Scattered across the crash site are grim remnants of daily life - burnt cars and motorcycles, twisted beds and furniture, charred books, clothes and personal belongings.
The Atulyam-4 hostel building and the adjoining canteen complex stand abandoned, with entry strictly prohibited.
For residents near the site, memories of the incident still linger, casting a lasting shadow on their lives, with some of them saying they are still afraid to look up at the sky when an aircraft passes overhead.
On June 12, Air India flight AI-171, a Boeing 787-8 Dreamliner bound for London, crashed moments after take-off from the Sardar Vallabhbhai Patel International Airport, killing 260 persons.
The aircraft slammed into the BJ Medical College hostel complex in Meghaninagar, turning a lively student neighbourhood into a landscape of ruin and grief.
"The area now lies very silent, only a few birds chirp here," Sanjaybhai, a security guard deployed at the premises by authorities to prevent trespassing, told PTI.
Mahendrasingh Jadeja, a general store owner whose shop is just 50 metres from the point where the aircraft struck, described it as an unimaginable calamity. "In all my years, I have never seen anything like this."

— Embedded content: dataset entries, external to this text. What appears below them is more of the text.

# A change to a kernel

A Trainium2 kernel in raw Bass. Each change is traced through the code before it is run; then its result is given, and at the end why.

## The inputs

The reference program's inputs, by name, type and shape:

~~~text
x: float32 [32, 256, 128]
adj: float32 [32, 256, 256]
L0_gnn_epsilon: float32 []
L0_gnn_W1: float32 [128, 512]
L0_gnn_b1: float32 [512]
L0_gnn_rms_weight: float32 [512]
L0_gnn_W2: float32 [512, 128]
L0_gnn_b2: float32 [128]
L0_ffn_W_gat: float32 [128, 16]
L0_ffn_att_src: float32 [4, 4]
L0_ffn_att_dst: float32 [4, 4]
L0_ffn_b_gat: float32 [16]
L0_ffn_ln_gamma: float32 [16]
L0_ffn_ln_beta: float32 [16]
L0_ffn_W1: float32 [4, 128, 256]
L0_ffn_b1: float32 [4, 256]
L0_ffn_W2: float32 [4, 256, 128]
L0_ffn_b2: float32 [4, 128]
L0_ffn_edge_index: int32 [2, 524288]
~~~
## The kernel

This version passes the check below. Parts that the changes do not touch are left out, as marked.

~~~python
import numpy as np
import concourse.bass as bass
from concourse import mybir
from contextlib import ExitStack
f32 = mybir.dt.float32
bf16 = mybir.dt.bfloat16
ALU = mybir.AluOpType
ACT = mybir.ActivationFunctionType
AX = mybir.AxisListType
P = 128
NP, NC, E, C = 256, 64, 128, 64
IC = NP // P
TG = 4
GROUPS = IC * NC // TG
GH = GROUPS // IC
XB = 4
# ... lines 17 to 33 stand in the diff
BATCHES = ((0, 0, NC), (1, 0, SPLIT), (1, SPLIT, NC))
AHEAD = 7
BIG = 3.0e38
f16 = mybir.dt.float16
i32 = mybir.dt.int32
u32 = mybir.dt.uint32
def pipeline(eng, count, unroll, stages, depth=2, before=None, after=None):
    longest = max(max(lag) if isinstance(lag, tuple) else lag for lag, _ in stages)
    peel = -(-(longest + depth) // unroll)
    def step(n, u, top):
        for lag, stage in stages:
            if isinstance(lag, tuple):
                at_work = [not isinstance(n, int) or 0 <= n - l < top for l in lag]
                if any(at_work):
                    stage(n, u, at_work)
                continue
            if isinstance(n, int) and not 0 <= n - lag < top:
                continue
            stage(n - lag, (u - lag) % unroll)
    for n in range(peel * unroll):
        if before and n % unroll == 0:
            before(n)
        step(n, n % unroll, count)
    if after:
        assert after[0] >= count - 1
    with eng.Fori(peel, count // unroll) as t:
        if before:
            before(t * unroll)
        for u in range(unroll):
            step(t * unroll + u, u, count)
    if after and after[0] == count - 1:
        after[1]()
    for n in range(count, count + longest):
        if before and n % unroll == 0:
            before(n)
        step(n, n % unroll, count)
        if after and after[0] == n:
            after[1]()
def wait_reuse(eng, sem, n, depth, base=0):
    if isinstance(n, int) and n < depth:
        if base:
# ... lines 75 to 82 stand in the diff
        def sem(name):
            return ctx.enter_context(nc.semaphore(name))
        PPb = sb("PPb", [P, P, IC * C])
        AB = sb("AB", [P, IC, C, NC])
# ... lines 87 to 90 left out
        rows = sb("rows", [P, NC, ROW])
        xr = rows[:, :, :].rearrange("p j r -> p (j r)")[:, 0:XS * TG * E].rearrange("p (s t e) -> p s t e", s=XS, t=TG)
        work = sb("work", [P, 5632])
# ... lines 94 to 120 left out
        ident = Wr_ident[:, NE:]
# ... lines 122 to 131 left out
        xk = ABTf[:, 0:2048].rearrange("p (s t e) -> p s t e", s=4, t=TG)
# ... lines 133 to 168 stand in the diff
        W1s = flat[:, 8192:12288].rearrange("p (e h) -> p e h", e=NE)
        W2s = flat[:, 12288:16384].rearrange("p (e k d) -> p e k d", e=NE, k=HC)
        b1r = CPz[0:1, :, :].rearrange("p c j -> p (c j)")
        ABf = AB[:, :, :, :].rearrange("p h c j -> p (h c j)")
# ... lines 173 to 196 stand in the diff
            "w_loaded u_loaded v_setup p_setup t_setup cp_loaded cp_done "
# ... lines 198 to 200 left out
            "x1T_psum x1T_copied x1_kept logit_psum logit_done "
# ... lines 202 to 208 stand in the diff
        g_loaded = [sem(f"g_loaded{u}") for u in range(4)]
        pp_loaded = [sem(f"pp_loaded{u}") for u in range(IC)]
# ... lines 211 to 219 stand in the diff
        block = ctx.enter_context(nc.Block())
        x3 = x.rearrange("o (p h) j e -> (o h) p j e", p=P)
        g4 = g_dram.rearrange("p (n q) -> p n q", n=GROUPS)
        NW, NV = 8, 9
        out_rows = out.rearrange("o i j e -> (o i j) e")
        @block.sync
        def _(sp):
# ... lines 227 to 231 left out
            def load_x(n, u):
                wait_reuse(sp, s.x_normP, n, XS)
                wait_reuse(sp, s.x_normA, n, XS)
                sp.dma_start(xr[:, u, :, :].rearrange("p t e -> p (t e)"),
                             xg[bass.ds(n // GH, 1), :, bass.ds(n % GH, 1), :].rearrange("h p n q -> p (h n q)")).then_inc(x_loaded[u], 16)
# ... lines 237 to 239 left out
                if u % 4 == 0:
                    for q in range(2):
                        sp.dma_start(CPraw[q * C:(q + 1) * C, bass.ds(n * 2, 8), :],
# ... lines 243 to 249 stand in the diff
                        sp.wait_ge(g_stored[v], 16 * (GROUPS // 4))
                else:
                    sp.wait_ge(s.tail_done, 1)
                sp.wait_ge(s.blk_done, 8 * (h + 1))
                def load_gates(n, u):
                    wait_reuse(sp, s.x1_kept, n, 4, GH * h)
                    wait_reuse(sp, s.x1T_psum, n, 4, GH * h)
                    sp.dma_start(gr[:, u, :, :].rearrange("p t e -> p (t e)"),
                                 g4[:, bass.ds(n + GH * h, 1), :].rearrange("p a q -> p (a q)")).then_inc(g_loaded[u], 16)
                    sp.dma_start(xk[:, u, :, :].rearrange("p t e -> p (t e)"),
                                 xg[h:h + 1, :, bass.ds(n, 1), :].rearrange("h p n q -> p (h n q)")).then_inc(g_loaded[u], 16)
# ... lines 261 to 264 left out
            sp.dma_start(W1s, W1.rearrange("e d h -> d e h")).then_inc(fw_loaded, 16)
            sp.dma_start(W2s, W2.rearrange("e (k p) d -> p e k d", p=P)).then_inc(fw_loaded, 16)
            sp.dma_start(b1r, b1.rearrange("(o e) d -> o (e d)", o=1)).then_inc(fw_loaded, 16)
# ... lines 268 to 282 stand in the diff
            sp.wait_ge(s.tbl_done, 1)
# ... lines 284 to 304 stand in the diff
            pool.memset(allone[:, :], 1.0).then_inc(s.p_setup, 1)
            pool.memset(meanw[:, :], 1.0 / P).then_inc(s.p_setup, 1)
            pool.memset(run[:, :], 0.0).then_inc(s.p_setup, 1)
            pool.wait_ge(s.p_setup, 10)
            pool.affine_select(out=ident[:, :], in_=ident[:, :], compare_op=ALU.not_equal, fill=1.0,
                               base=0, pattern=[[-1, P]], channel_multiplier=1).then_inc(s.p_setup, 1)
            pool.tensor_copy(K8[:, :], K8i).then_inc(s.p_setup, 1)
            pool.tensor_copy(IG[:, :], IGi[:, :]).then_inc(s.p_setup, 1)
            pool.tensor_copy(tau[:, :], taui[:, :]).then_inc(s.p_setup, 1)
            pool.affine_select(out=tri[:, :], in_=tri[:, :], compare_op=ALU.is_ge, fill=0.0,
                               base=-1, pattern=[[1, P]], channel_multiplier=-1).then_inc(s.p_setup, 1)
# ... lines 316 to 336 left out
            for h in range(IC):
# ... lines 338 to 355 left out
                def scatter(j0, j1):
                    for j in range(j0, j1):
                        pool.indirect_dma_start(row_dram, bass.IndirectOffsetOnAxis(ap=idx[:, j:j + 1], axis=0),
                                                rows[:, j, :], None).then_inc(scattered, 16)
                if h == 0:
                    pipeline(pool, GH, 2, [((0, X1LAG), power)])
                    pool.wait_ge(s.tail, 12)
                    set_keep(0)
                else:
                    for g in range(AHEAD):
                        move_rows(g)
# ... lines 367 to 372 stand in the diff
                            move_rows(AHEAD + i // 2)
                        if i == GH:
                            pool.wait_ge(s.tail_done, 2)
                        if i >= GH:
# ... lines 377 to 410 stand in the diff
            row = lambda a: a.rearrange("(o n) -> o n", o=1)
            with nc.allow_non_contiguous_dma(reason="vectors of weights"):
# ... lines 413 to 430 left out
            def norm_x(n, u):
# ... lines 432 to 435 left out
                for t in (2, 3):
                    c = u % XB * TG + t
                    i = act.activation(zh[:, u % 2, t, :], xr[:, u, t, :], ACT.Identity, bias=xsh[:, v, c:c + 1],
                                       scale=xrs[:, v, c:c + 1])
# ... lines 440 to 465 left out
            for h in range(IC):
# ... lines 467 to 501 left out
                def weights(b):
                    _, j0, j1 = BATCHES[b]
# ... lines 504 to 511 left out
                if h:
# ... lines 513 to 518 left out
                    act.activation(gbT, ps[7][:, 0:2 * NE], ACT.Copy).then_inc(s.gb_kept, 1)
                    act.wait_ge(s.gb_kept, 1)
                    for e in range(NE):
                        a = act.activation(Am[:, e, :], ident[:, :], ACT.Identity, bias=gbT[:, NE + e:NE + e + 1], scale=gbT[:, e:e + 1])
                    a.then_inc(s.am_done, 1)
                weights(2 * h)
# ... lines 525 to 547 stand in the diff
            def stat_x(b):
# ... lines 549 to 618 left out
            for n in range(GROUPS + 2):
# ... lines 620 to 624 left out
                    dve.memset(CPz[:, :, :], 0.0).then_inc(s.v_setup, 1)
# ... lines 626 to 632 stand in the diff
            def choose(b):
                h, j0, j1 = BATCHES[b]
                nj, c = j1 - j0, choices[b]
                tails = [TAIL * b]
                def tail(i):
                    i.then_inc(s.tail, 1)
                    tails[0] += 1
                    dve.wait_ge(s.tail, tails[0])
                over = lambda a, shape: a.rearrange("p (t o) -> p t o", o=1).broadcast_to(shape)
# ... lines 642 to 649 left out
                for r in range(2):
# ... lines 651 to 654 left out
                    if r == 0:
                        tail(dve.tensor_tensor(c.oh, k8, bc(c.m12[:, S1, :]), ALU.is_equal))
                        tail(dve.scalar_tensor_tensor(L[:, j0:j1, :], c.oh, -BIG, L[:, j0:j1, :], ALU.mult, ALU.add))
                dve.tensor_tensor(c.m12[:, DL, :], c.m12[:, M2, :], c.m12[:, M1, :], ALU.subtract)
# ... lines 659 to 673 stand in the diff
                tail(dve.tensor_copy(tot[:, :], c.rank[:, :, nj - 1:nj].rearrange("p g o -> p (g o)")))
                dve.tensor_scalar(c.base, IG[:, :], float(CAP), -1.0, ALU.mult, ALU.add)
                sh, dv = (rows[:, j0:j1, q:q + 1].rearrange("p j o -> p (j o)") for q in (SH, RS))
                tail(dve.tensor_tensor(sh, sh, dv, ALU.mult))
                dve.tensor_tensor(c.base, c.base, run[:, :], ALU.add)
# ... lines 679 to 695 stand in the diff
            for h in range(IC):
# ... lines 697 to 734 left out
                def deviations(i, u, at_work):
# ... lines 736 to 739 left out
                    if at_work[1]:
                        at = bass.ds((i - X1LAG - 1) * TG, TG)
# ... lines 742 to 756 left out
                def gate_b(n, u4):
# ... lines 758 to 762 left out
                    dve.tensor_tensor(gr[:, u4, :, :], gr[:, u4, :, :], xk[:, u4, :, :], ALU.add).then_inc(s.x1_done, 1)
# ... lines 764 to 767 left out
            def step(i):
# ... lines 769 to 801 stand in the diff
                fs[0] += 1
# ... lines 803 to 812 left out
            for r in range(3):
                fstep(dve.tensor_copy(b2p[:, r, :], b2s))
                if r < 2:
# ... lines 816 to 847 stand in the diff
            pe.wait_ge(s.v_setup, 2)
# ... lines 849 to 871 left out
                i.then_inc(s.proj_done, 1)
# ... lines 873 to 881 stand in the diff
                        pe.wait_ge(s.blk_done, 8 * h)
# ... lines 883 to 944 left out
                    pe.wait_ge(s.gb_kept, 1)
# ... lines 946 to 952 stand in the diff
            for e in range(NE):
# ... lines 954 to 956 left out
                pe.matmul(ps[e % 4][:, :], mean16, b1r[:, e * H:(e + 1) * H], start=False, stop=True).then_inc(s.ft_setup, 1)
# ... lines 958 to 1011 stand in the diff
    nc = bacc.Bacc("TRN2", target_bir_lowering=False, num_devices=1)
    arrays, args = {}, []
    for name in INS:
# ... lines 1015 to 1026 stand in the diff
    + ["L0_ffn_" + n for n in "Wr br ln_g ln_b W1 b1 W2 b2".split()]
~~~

Pointing to a tree behind his shop, the 60-year-old said the aircraft first struck there before crashing into the hostel building.
"It was a scorching summer afternoon. Not many people were outside. When I heard a loud crashing sound, I ran out of my shop. We were all terrified," he recalled.
"Even today, we instinctively look up whenever a plane passes overhead," he added.
Another local, Manubhai Rajput, who lives barely 200 metres from the site, said he witnessed the horror unfold on June 12.
"The plane was flying unusually low. Before I could understand what was happening, there was thick black smoke and a deafening crash," he said.
For over three decades, Rajput and his neighbours lived close to the airport without giving much thought to the aircraft overhead.
"We never looked up at the sky. But that day is etched in my mind. The plane hit a tree first, and then there was a loud sound," he said.
Rajput recalled how hundreds of locals rushed to the site even before police, fire services or the Army arrived.
Tinaben, another resident of Meghaninagar, said she never imagined something like this could happen in Ahmedabad.
"Despite being close to the airport, this area always felt safe," she said.
As an aircraft roared overhead during the conversation, Tinaben paused, looked up nervously and said, "It's still scary."
A senior official of Civil Hospital Ahmedabad, speaking on condition of anonymity, said the state government has yet to decide what to do with the damaged site.
Currently, investigations are going on and the site is strictly prohibited for people, he added.